Mad In China de Pascal Magnat est une variation sur cette formule. Le cadre commun est une boutique d’objets asiatiques magiques tenue par un gérant énigmatique. Onze récits courts, chacun consacré à un objet de la boutique et au sort qui attend son acheteur. Le ton oscille entre la comédie noire, le fantastique horrifique et la fable morale. Et contrairement à beaucoup d’anthologies de ce type, celle-ci tient de bout en bout grâce à une qualité d’écriture remarquable.

Pascal Magnat, l’auteur complet qu’on découvre tard

Pascal Magnat est un dessinateur français peu médiatisé. Après des études d’arts appliqués, il a longtemps travaillé comme graphiste en agences de communication avant de basculer vers la BD. Mad In China, paru chez Glénat en septembre 2013 dans la collection 1000 Feuilles, est son premier album et reste son projet le plus personnel : il en signe à la fois le scénario, le dessin et les couleurs, ce qui est rare en BD franco-belge où la division des rôles est généralement stricte.

Cette autonomie totale se sent à la lecture. Magnat construit ses pages avec une cohérence visuelle parfaite entre les récits, joue sur les variations chromatiques pour distinguer les ambiances, et garde une signature graphique reconnaissable d’une histoire à l’autre. C’est l’avantage du créateur unique : il n’y a pas de friction entre scénariste et dessinateur, et chaque page sert exactement le ton que l’auteur veut donner.

Le gérant et ses phrases sibyllines

Le fil rouge de l’anthologie est le gérant de la boutique, un personnage folklorique aux origines vagues qui parle dans un mélange de français approximatif et de formules orientales mystérieuses. À chaque acheteur, il livre un commentaire en apparence anodin (« Ça c’est très bon choix ! ») suivi d’une phrase sibylline qui contient en fait le mode d’emploi de l’objet. Mode d’emploi que l’acheteur, presque toujours, ignore ou comprend de travers. D’où les drames qui suivent.

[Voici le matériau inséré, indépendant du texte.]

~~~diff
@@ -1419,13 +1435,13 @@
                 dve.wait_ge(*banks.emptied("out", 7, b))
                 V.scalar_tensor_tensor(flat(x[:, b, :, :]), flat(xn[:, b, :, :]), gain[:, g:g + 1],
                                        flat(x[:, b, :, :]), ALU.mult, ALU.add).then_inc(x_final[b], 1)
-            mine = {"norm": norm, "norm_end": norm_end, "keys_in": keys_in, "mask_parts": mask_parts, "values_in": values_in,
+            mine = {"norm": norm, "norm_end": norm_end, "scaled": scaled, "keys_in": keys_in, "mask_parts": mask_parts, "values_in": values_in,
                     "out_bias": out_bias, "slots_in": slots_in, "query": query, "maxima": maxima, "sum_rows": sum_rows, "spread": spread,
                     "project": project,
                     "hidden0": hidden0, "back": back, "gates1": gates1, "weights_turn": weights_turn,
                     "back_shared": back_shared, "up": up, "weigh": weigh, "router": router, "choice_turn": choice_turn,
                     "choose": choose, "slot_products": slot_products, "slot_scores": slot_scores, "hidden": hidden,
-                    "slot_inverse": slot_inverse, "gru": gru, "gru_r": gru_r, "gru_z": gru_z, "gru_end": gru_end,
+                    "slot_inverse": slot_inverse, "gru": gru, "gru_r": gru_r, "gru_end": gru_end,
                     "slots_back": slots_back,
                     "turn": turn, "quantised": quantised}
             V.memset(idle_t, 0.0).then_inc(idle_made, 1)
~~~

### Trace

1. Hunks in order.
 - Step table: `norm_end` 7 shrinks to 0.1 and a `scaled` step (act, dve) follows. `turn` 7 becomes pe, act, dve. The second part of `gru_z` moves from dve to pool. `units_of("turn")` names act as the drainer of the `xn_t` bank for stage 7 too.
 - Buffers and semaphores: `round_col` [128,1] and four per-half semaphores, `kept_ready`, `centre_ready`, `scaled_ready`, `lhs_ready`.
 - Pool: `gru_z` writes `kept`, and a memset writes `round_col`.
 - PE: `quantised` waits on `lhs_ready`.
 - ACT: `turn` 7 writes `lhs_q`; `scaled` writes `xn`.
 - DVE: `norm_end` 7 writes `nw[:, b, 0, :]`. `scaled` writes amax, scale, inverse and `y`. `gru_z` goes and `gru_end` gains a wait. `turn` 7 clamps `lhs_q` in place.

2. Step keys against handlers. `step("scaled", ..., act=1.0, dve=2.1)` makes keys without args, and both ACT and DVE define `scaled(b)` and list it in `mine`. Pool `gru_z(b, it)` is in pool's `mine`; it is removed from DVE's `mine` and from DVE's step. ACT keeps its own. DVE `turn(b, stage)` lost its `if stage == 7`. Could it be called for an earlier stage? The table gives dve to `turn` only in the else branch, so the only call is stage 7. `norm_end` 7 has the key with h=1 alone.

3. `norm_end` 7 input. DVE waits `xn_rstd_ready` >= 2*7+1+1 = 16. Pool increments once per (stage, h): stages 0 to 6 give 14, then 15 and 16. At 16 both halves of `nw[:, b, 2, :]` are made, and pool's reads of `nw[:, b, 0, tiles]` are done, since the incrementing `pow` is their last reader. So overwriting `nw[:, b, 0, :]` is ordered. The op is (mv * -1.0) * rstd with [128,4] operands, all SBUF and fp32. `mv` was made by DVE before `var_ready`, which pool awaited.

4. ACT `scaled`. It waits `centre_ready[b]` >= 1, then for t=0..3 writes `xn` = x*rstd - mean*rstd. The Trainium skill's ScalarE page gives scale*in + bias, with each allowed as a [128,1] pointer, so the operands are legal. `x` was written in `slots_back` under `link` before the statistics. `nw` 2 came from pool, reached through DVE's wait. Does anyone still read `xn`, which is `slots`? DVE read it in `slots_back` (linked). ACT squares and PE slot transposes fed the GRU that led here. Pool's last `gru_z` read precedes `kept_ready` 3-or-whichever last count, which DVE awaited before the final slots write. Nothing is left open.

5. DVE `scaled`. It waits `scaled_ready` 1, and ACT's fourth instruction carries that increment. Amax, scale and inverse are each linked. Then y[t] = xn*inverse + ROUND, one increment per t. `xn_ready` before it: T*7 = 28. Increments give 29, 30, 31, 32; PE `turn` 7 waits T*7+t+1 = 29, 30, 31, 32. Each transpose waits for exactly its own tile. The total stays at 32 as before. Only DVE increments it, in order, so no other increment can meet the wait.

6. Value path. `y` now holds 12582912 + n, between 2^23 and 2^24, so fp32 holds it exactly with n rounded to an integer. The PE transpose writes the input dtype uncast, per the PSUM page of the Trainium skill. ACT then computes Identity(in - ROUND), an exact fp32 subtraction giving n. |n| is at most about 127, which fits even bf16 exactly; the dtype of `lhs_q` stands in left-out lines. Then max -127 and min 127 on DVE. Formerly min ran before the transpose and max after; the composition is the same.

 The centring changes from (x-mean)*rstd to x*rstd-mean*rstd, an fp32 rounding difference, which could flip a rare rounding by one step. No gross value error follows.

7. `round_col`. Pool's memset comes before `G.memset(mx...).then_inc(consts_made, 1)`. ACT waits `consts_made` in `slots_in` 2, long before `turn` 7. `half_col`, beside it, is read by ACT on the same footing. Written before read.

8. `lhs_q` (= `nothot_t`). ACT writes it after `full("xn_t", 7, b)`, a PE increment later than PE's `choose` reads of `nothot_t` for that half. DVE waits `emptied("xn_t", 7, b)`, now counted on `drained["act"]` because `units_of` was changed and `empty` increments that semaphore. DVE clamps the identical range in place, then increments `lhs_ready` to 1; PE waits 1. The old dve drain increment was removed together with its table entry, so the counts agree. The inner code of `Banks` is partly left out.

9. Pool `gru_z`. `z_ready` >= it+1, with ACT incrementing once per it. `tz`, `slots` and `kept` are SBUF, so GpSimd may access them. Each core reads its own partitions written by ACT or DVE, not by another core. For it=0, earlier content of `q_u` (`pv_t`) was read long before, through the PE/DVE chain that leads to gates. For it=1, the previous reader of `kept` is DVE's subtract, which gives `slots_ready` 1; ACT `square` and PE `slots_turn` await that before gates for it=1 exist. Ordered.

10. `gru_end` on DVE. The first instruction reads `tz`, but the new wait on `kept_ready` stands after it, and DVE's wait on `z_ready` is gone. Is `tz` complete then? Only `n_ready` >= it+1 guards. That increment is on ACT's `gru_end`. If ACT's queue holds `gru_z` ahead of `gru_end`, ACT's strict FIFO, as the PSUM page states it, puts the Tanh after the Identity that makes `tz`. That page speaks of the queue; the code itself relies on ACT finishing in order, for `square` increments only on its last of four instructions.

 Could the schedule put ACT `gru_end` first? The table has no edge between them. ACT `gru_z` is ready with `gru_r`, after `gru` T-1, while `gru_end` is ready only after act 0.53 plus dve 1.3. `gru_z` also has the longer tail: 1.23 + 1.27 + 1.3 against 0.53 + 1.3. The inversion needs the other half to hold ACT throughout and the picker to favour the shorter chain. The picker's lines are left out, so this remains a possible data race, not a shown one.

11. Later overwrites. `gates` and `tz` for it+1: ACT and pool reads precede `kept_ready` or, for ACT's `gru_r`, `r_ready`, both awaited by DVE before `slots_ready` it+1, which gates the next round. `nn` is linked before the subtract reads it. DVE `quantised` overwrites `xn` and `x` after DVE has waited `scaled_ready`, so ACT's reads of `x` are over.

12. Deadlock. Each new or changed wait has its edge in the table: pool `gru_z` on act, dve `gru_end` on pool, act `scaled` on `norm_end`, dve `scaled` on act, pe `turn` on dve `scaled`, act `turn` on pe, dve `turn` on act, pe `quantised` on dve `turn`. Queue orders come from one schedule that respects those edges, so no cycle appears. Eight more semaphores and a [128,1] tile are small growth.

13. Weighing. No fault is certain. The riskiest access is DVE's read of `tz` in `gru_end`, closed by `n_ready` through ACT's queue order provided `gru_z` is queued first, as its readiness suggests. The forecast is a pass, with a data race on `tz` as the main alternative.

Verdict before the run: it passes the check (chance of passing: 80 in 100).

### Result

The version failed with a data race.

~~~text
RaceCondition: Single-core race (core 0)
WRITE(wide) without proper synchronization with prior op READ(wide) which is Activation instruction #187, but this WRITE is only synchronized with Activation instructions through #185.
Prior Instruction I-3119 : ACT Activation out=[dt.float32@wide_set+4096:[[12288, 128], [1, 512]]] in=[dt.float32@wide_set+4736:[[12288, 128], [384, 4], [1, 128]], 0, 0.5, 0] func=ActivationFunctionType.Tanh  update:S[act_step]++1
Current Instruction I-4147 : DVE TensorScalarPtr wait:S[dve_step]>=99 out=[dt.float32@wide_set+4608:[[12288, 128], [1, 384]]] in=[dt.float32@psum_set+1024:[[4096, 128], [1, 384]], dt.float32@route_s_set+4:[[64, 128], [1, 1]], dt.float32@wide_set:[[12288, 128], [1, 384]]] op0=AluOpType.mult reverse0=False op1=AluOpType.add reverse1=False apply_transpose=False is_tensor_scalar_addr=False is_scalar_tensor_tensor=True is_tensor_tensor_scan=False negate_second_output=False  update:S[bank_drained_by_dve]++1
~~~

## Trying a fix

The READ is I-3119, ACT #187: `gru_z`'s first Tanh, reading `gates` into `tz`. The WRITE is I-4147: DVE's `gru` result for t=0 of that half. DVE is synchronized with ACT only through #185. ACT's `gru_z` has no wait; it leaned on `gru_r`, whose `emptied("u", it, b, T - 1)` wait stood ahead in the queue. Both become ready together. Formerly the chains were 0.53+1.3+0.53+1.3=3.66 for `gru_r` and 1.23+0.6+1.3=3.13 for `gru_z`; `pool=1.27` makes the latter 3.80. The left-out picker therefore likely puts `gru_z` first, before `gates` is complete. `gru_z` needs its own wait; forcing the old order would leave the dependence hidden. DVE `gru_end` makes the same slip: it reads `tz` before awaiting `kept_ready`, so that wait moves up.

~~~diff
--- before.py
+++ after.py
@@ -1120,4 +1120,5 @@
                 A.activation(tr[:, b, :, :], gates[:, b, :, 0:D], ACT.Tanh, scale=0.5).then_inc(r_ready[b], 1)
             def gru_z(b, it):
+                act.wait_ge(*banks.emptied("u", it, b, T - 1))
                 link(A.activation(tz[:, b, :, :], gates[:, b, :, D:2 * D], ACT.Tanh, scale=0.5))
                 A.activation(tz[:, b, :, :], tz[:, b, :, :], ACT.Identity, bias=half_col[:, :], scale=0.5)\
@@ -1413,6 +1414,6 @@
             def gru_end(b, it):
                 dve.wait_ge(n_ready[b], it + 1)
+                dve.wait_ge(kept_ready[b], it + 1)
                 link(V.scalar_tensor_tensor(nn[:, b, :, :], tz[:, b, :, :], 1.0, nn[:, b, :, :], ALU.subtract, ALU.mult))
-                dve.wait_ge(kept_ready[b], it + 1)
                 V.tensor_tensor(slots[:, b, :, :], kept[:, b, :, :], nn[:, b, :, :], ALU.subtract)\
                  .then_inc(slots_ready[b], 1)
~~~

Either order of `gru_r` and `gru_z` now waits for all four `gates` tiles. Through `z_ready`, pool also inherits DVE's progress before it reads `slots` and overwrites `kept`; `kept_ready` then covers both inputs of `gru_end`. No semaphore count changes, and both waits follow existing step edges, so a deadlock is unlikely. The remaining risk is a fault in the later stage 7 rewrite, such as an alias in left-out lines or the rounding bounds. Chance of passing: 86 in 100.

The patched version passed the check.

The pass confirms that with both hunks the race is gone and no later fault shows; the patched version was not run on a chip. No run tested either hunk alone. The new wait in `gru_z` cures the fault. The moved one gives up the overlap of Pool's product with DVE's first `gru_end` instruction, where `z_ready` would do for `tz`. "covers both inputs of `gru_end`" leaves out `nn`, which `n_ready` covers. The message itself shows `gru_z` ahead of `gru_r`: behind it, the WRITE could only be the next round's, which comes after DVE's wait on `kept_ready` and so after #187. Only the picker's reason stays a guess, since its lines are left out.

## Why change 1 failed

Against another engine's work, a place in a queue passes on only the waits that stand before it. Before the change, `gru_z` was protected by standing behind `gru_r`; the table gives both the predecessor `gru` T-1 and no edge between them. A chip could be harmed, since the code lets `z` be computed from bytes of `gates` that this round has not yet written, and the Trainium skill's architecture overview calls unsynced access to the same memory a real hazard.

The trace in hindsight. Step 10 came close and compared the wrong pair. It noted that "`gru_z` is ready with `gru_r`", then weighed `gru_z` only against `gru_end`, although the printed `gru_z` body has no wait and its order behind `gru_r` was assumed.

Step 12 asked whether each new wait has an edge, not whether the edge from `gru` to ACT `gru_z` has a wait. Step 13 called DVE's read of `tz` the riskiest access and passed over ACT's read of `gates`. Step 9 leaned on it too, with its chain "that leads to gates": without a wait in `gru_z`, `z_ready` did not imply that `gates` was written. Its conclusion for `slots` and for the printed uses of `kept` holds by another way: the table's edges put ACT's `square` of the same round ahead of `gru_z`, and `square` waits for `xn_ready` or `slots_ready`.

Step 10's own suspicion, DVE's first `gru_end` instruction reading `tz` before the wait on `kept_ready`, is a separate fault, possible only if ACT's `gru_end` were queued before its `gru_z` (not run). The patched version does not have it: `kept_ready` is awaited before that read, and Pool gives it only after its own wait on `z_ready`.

C’est un dispositif simple mais efficace. Il rappelle les comptes de fées traditionnels où le héros reçoit un objet magique avec un avertissement qu’il s’empresse d’oublier. Magnat l’utilise avec une vraie maîtrise : on attend chaque nouvelle visite à la boutique avec impatience, parce qu’on sait qu’un nouveau drame se prépare et qu’on ne sait pas encore lequel.

Le génie de Magnat, c’est de ne jamais montrer le gérant comme un méchant. Il est neutre. Il fournit les objets, il livre les avertissements. Si les acheteurs choisissent d’écouter à moitié, c’est leur problème. Cette absence de jugement moral rend les drames qui suivent encore plus terrifiants.

Onze objets, onze petites tragédies

Les récits forment un échantillon impressionnant de variations sur le thème « objet magique mal utilisé ». On y trouve un stylo qui exauce les souhaits qu’on rédige avec, un brûle-encens à l’effigie d’une créature de rêve qui apparaît réellement dans le salon, un kimono décoré d’un samouraï qui devient le garde du corps de celui qui le porte, un puzzle qui apporte l’évasion (mais à quel prix ?), un bonsaï exauçant un vœu (encore faut-il le formuler correctement), une tirelire qui mène à la sérénité, deux poissons symbolisant le yin et le yang, des cerfs-volants qui filent vers l’horizon, un masque qui fait perdre la face à un criminel imprudent, et — récit le plus glaçant de l’album — l’histoire du sablier qui prend littéralement le temps de son propriétaire en échange du temps figé.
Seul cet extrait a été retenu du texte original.